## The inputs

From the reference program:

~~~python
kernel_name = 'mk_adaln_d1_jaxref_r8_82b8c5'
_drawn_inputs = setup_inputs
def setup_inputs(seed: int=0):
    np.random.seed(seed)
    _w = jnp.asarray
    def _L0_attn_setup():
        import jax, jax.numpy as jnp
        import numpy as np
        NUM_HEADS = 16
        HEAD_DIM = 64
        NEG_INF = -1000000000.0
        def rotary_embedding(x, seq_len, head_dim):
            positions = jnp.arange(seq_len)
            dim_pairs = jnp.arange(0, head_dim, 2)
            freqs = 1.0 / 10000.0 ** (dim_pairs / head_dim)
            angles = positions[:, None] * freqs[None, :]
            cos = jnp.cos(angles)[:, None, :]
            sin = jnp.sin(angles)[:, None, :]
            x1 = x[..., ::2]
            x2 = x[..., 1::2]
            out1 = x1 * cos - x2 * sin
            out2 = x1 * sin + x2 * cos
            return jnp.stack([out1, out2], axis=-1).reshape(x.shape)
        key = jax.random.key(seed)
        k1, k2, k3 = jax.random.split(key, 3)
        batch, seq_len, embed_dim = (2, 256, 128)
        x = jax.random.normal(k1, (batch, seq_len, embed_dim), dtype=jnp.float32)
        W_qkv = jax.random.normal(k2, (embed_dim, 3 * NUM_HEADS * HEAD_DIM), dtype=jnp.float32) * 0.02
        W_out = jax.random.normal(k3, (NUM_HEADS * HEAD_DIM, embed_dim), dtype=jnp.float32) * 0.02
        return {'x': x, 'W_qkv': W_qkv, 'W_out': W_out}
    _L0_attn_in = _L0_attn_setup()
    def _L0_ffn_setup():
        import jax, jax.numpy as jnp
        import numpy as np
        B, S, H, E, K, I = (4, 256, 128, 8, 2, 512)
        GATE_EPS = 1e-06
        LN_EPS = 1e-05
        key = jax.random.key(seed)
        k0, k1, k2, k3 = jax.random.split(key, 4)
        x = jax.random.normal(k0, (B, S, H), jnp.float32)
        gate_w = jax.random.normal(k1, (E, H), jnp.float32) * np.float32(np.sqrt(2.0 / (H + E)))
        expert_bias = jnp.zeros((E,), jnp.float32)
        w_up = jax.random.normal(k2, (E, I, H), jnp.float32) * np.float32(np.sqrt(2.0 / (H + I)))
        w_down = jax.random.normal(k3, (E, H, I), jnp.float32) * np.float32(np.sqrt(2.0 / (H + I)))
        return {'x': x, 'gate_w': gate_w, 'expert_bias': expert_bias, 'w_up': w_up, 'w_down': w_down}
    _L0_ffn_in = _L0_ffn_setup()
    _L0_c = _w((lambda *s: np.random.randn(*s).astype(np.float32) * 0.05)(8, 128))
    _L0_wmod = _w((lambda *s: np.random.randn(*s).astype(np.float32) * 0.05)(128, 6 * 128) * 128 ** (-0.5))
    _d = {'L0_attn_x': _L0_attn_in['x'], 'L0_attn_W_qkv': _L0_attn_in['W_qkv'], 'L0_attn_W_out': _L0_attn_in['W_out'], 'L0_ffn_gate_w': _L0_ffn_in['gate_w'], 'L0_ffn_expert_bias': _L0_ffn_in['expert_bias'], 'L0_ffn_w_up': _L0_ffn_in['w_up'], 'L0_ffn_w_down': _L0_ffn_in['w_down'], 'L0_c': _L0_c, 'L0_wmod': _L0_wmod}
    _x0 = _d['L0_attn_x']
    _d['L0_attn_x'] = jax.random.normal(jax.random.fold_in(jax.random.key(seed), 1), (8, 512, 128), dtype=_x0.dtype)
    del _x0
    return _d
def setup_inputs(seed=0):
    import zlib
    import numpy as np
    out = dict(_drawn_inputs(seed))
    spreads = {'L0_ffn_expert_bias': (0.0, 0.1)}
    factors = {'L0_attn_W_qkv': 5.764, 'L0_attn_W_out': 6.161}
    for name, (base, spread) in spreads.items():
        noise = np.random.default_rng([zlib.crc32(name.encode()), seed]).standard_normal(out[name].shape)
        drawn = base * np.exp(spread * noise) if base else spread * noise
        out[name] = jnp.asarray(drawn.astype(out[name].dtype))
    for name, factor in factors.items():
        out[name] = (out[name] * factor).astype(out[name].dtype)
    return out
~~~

^^^^^^^^^^^^^^^^

◆ **WORK ORDER**: Which lines above hold the string "None"? Show each of them.

◆ **ANSWER FOR THIS EXERCISE**:
            angles = positions[:, None] * freqs[None, :]
            cos = jnp.cos(angles)[:, None, :]
            sin = jnp.sin(angles)[:, None, :]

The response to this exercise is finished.